In Jesus’ parable, the sower casts out seeds which fall on four different environments.  The environment determines the seeds’ ability to grow and survive and bear fruit.

 

R #1:  ROOTS

The batch of seeds cast by the sower that fall onto the rocky ground immediately shoot up high stalks, for there was virtually no soil for putting down roots.  But all this frantic upward growth was in vain.  The first day of scorching heat withered these high stalks.  They had no root system to bring them nourishment and sustain them through the fierce midday sun.

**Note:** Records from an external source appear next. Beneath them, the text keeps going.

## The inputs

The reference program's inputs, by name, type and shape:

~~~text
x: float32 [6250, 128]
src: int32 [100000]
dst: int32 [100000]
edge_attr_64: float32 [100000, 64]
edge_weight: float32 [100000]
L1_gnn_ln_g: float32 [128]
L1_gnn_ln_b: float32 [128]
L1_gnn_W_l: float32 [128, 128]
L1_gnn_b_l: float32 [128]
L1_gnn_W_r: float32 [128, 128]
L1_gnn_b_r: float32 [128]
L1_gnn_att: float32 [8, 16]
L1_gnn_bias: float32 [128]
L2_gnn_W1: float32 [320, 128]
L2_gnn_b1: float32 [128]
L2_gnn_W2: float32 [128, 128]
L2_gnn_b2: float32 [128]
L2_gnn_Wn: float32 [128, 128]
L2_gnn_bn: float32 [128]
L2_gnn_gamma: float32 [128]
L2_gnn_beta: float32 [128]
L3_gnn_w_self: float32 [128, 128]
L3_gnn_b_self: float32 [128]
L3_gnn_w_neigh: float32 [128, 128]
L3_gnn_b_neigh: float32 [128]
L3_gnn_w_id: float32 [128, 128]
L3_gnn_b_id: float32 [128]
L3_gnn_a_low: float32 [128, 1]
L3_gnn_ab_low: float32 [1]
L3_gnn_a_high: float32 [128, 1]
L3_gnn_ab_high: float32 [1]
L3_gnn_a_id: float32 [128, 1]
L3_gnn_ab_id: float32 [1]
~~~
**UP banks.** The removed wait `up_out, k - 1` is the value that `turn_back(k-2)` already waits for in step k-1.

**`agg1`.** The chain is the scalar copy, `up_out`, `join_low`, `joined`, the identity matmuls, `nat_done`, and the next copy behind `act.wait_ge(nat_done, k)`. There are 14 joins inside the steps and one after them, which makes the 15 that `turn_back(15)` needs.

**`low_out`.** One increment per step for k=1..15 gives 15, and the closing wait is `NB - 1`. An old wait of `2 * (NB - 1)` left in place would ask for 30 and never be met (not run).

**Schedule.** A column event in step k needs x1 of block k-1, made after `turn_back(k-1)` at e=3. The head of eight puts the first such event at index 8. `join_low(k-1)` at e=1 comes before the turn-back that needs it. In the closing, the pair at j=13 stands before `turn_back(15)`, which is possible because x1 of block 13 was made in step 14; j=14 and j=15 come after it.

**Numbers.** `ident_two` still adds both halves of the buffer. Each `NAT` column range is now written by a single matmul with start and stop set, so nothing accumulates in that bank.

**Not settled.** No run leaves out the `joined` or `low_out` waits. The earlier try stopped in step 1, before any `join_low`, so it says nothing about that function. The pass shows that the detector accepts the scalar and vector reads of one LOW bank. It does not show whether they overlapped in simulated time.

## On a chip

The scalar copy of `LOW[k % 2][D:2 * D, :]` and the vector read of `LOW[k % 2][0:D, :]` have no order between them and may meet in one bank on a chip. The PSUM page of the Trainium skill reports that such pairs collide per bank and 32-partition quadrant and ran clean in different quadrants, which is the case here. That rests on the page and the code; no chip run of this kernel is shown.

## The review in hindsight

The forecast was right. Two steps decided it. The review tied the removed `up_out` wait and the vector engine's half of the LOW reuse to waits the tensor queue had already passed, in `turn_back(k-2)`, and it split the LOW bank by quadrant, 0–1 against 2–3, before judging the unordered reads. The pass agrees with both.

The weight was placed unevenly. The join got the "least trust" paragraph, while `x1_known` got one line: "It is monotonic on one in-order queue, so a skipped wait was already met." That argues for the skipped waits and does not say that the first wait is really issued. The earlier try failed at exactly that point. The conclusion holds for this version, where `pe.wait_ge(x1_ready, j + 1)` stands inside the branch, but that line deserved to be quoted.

Roots are just as crucial to humans as they are to plants.  Even in this restless U-Haul culture, we still develop a sense of who we are based on where we come from.

 

In baseball, home plate is both the beginning and destination of your journey.  You go from base to base, with perils in each base path—pick-offs, rundowns, force-outs, double plays, and strike outs.  You are finally safe only when you get back to your roots—home plate.

 

Poet John Berryman, who ridiculed those who asked about his ‘roots’ (‘as if I were a plant,’ he scoffed) – he wrote this credo of rootlessness:

Exile is in our time like blood.

Depend on interior ljourneys taken anywhere.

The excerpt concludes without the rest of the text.